So if we were to look athow the cells in the body operate, they are interdependent. If you look at how an ecosystem operates, any ecosystem, there is this mechanism of interdependency, which means one part could not exist without the cooperation and the help of the other parts that surround it.

So, if we look at communities in that way, as an interdependency, and we look at what, therefore, it might mean in terms of governance, or a social structure, then it becomes really exciting research. Because, in a lot of ways, the opposite ideas are in place in regards to governance and government. Where governance and government is largely exclusionary, and largely protectionist, in terms of trying to isolate and protect, and I know this sounds really radical, and that’s fine, but that’s what the research is moving toward and uncovering.

I’m really excited about that idea of looking at what I call eco-mimicry, where the human did what our indigenous people did, is to understand how the whole system works and then mimic that in their social institutions, ceremonial, governance and in their education process. All of those parts are parts that I’m proposing on working on during my Canada Research Chair, which is a five year scholarship.

DJ: When you say mimicking, you’re not so much talking about figuring out how geckoes can climb up glass walls, so that you can mimic that to make military robots to climb walls, because I’ve seen mimicry used in that way sometimes. Instead you’re talking about how the world really is, and using that model to help sustain communities.

JA: Yeah, to create abstract models for governance.Governance is simply an idea of the way you do things and the procedures that are in place in order to maintain how those things continue to be done, right?

DJ: Right.

JA: So, that is an abstract idea. When you look at the idea of democracy, and how it operates, or the idea of capitalism that exists in terms of how international countries in their trade agreements operate; those are all abstract mechanisms that regulate how people do things, the decisions they make, and the decisions they can make, and the decisions not to do certain things, and to do other things. The idea of biomimicry has been out there in terms of looking at, for instance, how a system is better served by a spiral than a straight line, if you were to strengthen something. If you look at the biology of different lifeforms, the idea of mimicking that in machinery, for instance, a wind tunnel can create a much higher velocity if it’s run through a spiral rather than a straight line.

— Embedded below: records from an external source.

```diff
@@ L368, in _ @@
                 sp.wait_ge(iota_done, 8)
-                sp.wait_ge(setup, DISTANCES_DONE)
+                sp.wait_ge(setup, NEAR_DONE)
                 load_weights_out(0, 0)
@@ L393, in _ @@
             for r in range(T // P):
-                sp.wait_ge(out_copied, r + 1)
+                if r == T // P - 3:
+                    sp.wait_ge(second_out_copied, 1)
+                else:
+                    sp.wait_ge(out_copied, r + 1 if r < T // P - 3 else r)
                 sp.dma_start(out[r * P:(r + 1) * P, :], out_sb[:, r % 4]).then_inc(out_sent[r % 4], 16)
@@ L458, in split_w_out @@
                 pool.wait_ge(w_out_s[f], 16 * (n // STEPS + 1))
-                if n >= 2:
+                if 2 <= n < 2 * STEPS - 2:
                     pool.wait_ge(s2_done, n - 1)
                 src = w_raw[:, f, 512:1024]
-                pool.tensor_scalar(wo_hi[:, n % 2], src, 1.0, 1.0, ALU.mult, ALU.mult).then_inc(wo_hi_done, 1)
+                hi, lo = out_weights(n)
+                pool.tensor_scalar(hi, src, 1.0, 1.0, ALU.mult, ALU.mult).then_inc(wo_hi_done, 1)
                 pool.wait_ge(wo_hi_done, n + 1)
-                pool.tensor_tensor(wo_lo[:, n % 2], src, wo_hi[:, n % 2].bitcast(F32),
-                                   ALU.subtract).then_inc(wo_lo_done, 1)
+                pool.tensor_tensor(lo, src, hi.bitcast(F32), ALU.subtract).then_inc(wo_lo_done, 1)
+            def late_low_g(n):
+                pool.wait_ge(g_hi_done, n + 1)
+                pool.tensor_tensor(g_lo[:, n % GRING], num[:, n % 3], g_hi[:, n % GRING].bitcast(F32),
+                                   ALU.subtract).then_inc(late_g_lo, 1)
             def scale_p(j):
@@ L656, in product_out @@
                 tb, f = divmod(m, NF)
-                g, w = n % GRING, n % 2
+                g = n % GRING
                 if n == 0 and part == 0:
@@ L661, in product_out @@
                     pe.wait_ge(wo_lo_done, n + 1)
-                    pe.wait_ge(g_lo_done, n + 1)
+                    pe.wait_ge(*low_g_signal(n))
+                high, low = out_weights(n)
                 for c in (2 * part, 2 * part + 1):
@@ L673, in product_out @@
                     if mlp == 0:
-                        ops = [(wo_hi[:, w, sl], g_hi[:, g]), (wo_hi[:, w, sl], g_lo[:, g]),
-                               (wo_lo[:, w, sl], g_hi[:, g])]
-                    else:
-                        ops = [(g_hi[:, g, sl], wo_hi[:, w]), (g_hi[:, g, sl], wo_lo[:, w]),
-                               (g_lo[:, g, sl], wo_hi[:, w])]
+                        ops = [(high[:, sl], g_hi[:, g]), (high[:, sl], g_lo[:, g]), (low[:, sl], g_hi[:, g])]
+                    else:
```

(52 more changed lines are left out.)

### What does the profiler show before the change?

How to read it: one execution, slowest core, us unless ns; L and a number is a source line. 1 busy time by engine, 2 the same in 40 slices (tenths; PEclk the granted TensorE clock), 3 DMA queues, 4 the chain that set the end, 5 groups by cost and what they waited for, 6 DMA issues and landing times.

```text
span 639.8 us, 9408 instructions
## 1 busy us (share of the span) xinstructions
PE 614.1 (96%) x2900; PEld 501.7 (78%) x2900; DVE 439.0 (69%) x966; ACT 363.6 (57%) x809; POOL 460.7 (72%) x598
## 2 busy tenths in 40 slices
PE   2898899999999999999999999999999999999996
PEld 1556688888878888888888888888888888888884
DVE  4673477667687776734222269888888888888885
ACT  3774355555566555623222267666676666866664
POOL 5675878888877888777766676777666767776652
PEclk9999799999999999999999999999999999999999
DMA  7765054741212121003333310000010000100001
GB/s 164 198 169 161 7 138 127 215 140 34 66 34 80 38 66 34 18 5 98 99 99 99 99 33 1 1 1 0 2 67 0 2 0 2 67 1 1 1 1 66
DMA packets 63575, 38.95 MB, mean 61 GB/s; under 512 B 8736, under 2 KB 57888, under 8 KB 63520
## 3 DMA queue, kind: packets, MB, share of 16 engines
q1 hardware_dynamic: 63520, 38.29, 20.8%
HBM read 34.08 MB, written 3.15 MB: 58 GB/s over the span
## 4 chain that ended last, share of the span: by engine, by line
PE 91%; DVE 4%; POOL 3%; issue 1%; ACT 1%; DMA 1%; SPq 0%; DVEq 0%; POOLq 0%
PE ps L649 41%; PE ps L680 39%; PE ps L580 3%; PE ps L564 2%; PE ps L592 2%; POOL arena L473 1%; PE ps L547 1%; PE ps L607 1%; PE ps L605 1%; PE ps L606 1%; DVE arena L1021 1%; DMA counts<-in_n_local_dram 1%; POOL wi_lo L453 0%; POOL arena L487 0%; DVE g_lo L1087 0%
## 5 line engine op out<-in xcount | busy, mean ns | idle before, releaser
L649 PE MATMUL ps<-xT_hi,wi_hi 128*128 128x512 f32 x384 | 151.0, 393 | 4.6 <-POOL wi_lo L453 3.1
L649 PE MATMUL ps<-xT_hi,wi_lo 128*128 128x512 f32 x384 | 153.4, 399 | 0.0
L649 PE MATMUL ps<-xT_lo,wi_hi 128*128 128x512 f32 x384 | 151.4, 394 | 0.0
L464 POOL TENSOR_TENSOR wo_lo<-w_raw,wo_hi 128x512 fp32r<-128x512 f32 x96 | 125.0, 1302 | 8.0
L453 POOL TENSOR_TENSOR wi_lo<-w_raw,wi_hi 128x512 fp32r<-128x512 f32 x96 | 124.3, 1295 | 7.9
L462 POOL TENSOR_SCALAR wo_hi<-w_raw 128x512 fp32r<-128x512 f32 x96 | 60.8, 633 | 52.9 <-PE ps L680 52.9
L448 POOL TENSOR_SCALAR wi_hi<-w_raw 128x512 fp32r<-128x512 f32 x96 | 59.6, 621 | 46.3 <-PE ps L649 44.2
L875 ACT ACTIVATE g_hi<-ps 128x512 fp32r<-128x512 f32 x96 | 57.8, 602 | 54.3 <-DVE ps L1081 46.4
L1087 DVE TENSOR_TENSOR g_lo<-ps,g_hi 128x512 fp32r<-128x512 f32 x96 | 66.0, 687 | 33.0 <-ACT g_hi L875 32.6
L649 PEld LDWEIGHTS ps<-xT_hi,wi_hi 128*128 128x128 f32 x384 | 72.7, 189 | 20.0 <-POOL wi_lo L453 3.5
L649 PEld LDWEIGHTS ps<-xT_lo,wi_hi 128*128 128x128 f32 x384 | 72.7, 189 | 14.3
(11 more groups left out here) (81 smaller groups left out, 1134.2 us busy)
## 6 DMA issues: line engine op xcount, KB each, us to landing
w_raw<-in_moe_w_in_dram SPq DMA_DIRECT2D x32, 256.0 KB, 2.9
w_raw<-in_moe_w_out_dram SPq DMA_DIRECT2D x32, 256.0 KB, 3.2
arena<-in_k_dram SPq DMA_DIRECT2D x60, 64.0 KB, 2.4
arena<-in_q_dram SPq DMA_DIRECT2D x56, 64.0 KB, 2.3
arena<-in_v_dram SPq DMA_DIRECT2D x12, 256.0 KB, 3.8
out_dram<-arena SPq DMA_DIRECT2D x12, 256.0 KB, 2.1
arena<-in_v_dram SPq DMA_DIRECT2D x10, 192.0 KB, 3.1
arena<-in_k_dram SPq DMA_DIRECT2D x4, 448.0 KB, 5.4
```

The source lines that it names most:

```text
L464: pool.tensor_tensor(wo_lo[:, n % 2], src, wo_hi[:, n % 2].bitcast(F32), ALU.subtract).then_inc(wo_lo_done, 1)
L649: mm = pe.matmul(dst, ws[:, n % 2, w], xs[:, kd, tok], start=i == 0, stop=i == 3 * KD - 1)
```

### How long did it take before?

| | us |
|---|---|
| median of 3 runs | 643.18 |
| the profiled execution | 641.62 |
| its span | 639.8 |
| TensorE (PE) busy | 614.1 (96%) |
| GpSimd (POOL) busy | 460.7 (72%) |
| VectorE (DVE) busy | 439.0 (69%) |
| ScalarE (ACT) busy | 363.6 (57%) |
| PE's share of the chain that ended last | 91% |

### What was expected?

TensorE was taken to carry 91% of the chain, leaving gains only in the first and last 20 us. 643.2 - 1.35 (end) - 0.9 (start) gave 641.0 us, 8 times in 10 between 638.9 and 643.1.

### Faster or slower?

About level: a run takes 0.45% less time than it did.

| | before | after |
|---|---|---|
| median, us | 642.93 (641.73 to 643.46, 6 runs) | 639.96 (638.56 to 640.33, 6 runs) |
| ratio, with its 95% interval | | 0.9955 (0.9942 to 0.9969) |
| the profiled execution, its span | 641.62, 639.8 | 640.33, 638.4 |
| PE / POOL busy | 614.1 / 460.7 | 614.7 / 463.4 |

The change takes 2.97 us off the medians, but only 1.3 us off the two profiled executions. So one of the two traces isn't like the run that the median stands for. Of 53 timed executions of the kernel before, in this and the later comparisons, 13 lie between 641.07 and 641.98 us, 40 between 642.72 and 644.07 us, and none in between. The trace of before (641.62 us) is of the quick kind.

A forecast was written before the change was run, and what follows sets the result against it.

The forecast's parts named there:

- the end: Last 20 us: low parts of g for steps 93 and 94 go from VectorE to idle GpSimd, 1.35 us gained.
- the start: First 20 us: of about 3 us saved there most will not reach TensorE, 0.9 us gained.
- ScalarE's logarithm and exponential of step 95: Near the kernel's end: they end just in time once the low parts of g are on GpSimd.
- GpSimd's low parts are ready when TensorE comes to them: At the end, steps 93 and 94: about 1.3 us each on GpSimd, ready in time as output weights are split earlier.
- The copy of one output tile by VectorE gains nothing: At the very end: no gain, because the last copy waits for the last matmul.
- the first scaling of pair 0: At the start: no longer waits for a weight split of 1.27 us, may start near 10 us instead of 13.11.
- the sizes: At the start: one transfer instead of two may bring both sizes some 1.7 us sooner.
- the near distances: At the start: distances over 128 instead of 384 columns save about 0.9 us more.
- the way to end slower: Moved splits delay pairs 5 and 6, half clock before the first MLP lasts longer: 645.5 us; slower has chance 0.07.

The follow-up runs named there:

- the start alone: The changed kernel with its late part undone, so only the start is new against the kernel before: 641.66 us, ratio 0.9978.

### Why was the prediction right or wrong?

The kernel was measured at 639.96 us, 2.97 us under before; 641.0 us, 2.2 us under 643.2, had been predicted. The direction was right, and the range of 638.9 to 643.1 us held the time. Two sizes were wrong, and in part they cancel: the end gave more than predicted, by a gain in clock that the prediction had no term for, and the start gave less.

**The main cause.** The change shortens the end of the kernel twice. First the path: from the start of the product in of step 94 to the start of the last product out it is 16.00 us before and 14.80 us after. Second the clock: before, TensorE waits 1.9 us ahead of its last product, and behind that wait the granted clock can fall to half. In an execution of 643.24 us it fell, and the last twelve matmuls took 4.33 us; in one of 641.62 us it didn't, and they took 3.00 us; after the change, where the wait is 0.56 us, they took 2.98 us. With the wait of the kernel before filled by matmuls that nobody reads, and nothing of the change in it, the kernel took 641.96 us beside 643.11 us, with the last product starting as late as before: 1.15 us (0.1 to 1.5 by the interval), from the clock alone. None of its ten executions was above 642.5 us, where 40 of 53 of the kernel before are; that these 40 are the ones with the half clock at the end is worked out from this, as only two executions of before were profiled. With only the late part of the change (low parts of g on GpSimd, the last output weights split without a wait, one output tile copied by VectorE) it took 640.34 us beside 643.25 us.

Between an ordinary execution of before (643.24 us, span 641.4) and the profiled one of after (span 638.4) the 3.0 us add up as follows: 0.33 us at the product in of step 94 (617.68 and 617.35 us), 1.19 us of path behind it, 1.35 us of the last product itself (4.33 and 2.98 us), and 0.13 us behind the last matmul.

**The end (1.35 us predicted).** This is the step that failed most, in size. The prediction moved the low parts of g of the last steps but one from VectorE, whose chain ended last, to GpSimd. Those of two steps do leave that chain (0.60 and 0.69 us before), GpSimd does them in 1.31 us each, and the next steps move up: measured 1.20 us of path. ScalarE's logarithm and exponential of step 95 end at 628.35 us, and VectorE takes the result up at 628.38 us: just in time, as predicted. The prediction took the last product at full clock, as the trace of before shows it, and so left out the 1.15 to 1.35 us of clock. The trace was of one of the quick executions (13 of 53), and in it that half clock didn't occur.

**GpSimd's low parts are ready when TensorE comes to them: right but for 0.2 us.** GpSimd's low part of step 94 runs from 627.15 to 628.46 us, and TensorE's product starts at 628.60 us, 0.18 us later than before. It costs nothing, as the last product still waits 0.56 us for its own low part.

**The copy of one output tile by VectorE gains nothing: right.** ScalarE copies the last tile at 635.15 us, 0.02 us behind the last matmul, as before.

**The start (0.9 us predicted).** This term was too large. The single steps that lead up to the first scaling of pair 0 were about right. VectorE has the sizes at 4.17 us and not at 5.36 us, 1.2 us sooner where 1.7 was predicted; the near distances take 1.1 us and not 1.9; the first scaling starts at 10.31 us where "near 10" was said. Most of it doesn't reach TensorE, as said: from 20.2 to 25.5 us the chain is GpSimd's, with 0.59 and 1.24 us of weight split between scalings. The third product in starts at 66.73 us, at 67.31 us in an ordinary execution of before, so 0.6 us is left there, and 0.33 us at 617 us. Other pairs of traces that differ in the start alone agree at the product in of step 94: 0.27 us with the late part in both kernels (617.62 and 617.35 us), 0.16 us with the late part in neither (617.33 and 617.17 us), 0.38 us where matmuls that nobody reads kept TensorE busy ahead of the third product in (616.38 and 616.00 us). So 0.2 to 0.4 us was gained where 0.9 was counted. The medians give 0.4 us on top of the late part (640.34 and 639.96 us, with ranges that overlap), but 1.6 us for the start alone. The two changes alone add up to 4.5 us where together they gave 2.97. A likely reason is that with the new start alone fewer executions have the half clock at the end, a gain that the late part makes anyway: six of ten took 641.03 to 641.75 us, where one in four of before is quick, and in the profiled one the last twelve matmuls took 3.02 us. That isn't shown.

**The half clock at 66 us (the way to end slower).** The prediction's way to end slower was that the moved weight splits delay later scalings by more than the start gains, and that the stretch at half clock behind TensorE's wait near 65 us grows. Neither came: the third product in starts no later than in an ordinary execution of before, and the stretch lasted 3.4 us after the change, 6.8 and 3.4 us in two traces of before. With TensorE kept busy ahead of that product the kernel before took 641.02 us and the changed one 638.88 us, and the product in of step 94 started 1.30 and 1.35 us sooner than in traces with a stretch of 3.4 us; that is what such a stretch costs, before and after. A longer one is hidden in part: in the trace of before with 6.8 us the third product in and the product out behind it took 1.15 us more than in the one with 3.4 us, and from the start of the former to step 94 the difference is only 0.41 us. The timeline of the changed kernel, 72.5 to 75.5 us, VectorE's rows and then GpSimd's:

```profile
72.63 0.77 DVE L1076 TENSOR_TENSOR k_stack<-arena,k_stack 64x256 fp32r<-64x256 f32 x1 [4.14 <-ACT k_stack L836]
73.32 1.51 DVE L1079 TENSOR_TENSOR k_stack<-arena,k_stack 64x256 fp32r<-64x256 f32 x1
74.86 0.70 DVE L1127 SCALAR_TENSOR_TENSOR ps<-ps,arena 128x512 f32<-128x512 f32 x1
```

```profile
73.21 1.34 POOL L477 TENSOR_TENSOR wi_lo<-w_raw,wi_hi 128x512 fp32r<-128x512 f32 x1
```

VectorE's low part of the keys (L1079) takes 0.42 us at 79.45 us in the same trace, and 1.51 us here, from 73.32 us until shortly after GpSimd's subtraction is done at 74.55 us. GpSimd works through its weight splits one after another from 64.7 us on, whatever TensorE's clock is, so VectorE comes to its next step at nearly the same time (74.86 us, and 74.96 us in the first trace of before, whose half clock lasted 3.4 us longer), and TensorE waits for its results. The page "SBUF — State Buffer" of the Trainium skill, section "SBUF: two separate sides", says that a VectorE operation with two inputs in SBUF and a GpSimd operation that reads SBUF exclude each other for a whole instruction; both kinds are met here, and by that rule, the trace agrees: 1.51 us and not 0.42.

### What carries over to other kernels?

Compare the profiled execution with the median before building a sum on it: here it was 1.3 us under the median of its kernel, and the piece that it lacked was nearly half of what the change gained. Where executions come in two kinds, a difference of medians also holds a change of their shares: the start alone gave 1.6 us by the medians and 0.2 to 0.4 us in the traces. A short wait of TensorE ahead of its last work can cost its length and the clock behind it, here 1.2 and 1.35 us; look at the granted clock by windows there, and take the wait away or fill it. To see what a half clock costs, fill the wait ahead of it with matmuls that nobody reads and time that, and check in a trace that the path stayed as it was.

That’s an idea of biomimicry. What I was getting at is more like looking at the ecology of a system, how a system works. Systems, to me, are ways that all lifeforms interact with one anotherThe riparian system, for instance, in looking at water within a system, and how that water flows through that system provides a number of different kinds of opportunities for all the lifeforms that exist in that system, regardless of whether they’re situated next to the water or in the water, there’s a utility that flows through it, in different ways throughout the lifeforms, or else there wouldn’t be lifeforms.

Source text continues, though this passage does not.